A General Simulation Modelling Framework for Train Timetabling Problem

Introduction

Management of railway systems is an important issue of transport systems. One of the important problems in management of railway systems is the train timetabling (scheduling) problem. This is the problem of determining a timetable for sets of trains that does not violate track capacities and satisfy some operational constraints of the railway system. Several variations of the problem can be considered, mainly depending on the objective function to be optimized, decision variables, constraints and complexity of the studied railway network. Several names have been given to the problem widely using three-word phrases:

• beginning with Train / Railway

• going on with Timetabling / Scheduling / Dispatching / Rescheduling / Planning / Pathing

• and ending with Problem

• words with a few exceptions.

A general most common train timetabling problem in the literature considers a single track linking two major stations with a number of intermediate stations in between (Caprara et al., 2002). It is assumed that S = {1, …, s} represents the set of stations, numbered according to the order in which they appear along the rail line. In particular, 1 and s denote the initial and final stations, respectively. Analogously, it is assumed that T = {1, …, t} denotes the set of trains which are candidate to be run in a given time horizon. For each train j ∈ T, a starting station f_j and an ending station l_j (l_j > f_j) are given. Let S^j = {f_j, …, l_j} ⊆ S be the ordered set of stations visited by train j. A timetable defines, for each train j ∈ T, the arrival and departure times for the stations f_j, f_j+1, …l_j−1, l_j. The running time of train j in the timetable is the time elapsed between origin station and destination station of the train (Caprara et al., 2002). This general problem can be more sophisticated by adding some real life behaviour of railway systems or relaxing some assumptions made related with the railway system under consideration.

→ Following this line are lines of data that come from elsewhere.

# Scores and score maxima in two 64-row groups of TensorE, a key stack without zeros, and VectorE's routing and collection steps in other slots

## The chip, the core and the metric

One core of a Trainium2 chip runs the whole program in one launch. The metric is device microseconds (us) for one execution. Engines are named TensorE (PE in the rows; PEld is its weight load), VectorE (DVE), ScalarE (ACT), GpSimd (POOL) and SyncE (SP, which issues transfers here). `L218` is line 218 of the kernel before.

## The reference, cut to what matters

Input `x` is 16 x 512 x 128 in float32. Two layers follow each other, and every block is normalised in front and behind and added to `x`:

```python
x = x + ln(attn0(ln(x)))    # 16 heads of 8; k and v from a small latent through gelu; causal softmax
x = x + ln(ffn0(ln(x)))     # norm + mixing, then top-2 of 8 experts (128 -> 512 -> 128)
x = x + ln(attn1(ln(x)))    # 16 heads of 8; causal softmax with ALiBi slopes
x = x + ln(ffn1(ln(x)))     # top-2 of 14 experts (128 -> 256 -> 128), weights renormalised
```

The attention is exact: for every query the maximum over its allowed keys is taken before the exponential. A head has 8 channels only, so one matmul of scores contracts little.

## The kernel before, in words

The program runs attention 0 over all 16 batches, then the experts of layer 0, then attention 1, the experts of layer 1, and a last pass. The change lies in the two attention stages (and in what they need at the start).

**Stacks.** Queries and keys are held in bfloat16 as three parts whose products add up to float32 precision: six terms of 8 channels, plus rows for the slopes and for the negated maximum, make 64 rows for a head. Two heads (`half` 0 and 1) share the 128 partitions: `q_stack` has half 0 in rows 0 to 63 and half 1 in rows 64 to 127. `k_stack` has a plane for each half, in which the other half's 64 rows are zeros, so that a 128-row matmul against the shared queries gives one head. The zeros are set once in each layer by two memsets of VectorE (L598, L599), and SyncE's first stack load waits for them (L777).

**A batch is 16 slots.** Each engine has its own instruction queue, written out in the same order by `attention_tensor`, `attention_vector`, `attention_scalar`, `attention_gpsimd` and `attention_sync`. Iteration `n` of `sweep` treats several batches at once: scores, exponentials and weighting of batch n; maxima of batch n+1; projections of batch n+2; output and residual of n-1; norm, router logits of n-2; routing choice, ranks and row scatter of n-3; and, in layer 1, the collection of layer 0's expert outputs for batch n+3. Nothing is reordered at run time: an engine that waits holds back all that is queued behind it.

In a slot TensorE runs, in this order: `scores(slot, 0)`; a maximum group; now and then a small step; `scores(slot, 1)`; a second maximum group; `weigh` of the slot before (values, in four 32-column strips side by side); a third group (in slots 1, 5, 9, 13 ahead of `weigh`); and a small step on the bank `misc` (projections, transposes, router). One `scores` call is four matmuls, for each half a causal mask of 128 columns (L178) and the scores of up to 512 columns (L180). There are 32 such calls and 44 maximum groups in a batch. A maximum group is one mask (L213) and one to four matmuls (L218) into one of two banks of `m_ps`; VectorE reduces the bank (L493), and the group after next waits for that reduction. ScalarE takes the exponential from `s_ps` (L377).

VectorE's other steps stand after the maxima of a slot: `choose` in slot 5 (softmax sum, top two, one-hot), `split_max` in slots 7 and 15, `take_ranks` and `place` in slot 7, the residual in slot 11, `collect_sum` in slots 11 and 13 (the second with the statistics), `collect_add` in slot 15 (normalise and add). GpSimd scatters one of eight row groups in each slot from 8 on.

The problem has been studied by researchers and so far many efforts have been spent on it. In early years, due to the limitations of computers’ abilities and the complexity of the problem, the problem was relaxed by unrealistic assumptions and generally deterministic models were studied. Depending on the increasing computer capabilities more realistic models were developed. Although simulation for modelling has been used in some articles, none of them includes a comprehensive framework. This has been the main motivation for the authors to develop a feasible timetable generator simulation modelling framework.

In this chapter, a feasible timetable generator framework for stochastic simulation modelling is developed for obtaining a feasible train timetable for all trains in a railway system. This framework includes train arrival and departure times for all stations visited by each train and calculated average train travel time. A general stochastic simulation modelling framework is developed and explained step by step in order to guide to researchers who aim to develop a simulation model of railway transportation systems. By using this framework all the railway systems can be modelled with only problem and infrastructure specific modifications and feasible solutions are easily obtained. In order to avoid a deadlock, a general blockage preventive algorithm is also developed and embedded into the simulation model.

In next section the literature on the problem is given. After that, the simulation modelling framework is demonstrated in detail on a hypothetic problem. Next, the obtained results are discussed. Concluding remarks and future work directions are exhibited in the last parts of the chapter.